Alleged robbers fled to Los Angeles and tossed money out the car windows, prosecutor says

Posted: January 10, 2014 4:53 p.m.
Updated: January 10, 2014 4:53 p.m.

SAN FERNANDO — For Deputy District Attorney Moira Curry, the case of three men accused of robbing a bank in Canyon Country and leading police on a high-speed chase to Los Angeles shows what happens to “the best laid plans of mice and men.”

Delivering her opening statement in San Fernando Superior Court on Friday morning, Curry said the robbery of a Bank of America branch on Soledad Canyon Road on Sept. 12, 2012, was premeditated and planned.

“The best laid plans of mice and men go awry, and that is what happened in this case,” she said.

Curry said the evidence will show that two of the men on trial Friday — Terion Lamarr Collins and Lavelle Mosley — entered into the bank that September morning and demanded cash from frightened tellers before fleeing the scene in a waiting vehicle.

The two, along with another suspect, later switched cars behind a nearby business before calmly leaving the scene in a Volvo SUV that was driven by the third suspect on trial Friday, Phillip Ely, Curry alleged.

Curry said the money that was taken during the robbery also contained a tracking device, which revealed the path of the Volvo as it wound its way down Highway 14 to Interstate 210 before making its way to downtown Los Angeles, all the while pursued by a collection of police vehicles.

During the police pursuit, the Volvo stopped several times, Curry said. The first time it stopped, off Interstate 210 near Yarnell Street in Sylmar, Collins exited the vehicle and fled, only to be later apprehended by police, Curry said.

The second time it stopped, also off Interstate 210, another suspect fled the vehicle, according to Curry. That suspect remains at large.

With only two people left in the Volvo — Ely the driver and Mosley the passenger — Curry said the chase continued to an area of Los Angeles which is known to be territory for the Rollin 40s Crips street gang.

It was in this area that Mosley began throwing money obtained in the robbery out the window of the vehicle, Curry alleged.

Curry said evidence recovered from the robbery includes the GPS tracker that was with the stolen money, discarded clothing that matches what was worn by the robbers during the incident, according to surveillance footage, and DNA evidence on some of the discarded clothes.

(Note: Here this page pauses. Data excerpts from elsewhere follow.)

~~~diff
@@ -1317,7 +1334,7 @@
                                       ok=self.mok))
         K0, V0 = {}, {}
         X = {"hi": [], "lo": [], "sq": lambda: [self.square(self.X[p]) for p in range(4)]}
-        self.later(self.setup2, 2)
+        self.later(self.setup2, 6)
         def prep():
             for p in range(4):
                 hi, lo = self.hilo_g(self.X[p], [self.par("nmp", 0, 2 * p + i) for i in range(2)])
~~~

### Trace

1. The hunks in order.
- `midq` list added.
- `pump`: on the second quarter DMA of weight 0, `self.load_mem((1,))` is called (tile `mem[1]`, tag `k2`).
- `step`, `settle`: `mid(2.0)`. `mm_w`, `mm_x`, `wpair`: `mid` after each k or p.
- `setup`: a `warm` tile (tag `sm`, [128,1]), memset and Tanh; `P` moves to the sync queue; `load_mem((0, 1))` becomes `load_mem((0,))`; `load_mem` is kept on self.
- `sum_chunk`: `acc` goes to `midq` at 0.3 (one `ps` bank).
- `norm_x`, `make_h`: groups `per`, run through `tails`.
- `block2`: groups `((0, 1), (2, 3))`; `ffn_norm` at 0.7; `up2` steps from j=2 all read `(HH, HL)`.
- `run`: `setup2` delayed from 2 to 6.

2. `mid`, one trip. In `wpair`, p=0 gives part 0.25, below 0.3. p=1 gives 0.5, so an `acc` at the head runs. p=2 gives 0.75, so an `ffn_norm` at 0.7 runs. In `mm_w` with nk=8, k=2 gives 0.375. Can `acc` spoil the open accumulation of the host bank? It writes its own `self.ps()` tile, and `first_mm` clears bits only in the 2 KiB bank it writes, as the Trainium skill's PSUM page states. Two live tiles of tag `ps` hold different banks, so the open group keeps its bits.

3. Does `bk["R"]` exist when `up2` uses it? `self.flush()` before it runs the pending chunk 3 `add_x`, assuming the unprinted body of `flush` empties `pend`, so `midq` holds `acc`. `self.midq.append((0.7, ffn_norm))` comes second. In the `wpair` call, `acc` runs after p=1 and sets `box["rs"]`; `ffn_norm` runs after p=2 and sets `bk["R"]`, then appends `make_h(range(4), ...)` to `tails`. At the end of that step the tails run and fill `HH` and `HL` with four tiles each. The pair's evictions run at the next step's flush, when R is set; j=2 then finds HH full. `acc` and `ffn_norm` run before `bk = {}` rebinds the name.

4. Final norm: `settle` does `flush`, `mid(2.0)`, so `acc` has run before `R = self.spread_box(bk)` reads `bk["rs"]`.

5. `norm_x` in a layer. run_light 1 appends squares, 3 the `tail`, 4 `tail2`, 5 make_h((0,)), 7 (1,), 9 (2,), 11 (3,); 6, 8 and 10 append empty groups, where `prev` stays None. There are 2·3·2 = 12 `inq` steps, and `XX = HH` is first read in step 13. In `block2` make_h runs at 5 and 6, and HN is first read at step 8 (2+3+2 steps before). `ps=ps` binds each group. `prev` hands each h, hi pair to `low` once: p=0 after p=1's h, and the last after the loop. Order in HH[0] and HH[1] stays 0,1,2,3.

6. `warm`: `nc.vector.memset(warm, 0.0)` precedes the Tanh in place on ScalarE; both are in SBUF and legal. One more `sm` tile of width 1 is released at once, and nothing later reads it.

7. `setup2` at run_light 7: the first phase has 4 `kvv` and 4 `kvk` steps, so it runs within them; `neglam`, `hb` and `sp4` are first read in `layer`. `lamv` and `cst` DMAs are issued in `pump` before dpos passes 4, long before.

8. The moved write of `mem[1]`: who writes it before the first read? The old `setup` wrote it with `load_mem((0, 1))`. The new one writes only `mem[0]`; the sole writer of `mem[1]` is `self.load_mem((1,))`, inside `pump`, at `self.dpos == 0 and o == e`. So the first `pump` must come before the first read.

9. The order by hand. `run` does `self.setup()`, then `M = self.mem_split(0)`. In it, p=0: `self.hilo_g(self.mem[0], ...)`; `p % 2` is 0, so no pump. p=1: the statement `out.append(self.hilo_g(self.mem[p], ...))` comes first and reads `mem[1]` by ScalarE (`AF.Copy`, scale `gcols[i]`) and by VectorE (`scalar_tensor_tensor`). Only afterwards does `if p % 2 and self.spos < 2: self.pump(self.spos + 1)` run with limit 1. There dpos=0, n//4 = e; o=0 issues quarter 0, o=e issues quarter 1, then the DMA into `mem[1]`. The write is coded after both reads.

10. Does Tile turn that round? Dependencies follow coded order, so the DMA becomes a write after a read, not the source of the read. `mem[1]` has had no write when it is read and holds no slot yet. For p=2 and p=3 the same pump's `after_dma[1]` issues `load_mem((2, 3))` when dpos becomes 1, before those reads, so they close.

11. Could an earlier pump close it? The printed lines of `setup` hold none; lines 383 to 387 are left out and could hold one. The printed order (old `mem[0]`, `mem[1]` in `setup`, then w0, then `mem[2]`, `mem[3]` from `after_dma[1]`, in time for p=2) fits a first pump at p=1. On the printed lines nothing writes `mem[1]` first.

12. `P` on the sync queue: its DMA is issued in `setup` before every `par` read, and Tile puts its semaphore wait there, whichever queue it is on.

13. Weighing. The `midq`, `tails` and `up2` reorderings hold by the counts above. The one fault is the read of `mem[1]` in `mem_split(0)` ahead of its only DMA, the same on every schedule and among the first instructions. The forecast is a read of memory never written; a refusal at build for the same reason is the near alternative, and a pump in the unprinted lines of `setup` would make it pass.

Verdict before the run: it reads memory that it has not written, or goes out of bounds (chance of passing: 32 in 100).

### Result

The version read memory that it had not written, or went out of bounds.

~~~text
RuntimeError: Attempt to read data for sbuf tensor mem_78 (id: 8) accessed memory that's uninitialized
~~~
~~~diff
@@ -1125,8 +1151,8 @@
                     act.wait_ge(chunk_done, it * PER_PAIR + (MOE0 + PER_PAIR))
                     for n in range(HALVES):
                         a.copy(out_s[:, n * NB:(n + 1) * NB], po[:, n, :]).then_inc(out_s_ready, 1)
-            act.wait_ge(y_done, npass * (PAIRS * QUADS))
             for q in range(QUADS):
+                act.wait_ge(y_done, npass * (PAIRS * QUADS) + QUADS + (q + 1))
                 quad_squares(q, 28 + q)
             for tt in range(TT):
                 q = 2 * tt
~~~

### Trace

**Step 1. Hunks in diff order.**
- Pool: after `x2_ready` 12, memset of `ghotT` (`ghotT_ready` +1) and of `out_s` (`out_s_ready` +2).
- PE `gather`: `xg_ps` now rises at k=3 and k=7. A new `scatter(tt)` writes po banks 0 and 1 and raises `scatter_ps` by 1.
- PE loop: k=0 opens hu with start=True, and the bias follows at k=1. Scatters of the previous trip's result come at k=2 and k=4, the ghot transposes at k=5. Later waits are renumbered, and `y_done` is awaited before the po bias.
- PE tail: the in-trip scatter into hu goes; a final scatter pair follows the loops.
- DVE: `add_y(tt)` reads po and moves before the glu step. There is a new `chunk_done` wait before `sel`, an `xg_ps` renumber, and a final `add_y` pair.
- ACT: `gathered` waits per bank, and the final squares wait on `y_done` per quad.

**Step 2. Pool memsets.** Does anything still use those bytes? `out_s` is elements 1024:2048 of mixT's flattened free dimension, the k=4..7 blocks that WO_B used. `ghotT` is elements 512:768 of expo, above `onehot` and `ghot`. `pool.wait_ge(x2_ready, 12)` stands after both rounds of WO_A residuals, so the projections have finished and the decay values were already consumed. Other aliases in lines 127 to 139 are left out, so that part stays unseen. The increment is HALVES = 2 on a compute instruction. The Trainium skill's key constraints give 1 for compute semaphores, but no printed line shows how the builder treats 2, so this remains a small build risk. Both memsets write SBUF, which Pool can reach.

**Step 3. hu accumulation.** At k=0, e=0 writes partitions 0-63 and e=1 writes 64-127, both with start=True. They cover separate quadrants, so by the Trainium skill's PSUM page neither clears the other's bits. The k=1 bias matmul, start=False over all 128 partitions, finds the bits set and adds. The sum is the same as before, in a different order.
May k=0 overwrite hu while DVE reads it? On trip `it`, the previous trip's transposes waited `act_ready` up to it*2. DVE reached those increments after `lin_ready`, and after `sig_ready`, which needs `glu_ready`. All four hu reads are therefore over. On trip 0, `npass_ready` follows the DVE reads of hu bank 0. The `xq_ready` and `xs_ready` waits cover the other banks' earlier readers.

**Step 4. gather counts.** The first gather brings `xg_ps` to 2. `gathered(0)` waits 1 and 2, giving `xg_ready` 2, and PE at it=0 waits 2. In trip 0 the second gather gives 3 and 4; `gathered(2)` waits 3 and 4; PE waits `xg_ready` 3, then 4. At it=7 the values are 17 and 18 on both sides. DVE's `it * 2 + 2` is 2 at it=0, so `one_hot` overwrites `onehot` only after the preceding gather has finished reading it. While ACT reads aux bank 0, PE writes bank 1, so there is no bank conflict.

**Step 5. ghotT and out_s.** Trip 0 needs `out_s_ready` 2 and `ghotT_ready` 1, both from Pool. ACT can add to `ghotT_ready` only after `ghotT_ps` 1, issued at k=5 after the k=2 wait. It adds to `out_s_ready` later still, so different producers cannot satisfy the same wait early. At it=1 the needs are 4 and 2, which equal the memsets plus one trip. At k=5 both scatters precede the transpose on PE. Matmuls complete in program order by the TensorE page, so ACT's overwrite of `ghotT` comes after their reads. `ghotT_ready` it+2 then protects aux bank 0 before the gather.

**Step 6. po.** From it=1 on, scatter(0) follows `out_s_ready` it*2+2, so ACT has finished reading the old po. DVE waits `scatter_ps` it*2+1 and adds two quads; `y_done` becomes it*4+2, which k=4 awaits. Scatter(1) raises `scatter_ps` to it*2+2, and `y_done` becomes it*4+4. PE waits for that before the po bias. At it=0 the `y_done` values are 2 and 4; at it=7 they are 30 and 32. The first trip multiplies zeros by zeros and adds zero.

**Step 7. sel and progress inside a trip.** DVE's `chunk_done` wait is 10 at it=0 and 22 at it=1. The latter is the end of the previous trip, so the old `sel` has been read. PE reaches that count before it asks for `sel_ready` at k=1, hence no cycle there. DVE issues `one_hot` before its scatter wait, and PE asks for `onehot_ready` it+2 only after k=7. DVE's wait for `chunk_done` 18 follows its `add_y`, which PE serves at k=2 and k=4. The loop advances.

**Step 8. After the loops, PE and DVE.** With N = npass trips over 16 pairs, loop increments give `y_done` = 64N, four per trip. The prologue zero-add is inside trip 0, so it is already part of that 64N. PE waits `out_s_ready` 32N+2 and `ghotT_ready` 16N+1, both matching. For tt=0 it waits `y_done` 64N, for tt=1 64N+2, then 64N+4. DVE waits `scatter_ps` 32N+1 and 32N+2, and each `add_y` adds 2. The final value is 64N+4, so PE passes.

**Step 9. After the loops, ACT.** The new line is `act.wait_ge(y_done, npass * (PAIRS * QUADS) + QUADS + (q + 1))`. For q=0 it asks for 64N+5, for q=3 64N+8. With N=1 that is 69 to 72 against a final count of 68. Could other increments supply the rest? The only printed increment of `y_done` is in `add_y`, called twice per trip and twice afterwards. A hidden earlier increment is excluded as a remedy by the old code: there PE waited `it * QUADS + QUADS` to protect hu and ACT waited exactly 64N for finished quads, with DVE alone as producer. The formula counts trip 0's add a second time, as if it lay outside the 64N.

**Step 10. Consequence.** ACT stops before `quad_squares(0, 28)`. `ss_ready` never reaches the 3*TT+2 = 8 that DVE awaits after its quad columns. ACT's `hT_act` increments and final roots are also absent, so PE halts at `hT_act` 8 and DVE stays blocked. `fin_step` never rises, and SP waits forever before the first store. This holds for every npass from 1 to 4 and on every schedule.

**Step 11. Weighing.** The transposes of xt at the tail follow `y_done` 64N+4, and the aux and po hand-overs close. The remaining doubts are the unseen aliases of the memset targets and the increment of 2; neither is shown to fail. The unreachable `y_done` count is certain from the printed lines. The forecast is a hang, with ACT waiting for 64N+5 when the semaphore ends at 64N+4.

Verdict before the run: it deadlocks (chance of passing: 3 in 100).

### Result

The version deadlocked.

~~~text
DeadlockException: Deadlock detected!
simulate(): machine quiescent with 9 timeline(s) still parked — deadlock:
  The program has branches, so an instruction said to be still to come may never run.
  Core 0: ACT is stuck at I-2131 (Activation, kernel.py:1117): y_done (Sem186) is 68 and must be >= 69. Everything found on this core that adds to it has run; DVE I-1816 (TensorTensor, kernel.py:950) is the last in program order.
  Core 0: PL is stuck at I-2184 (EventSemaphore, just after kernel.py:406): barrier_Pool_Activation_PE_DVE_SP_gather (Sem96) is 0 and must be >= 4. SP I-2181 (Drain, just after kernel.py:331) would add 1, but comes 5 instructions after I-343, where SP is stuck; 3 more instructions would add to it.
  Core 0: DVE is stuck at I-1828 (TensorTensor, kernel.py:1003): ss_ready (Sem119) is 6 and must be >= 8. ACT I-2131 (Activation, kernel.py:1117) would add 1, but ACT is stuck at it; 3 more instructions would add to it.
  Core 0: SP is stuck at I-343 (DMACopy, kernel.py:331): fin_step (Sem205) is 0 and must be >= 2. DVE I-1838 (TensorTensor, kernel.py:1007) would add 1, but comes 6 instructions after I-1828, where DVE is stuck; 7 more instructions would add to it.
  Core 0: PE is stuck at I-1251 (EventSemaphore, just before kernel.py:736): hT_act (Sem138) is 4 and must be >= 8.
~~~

While Curry’s opening statement portrayed Ely as a willing accomplice and getaway driver, his lawyer painted a different picture, that of a young man, out of work, who became an unwitting part of events far beyond his control.

Ely’s lawyer said his client was told he could receive $50 if he picked up someone near the bank on the morning of the robbery. He received the Volvo SUV, loaded up with gas, to carry out the errand.

“He’s totally caught off guard when three men come running into his car when he was only expecting one person,” the lawyer said.

Afraid of what the passengers might do to him, Ely followed their orders and kept driving, the lawyer said.

“He doesn’t know what they are capable of,” he said. “He doesn’t know that.”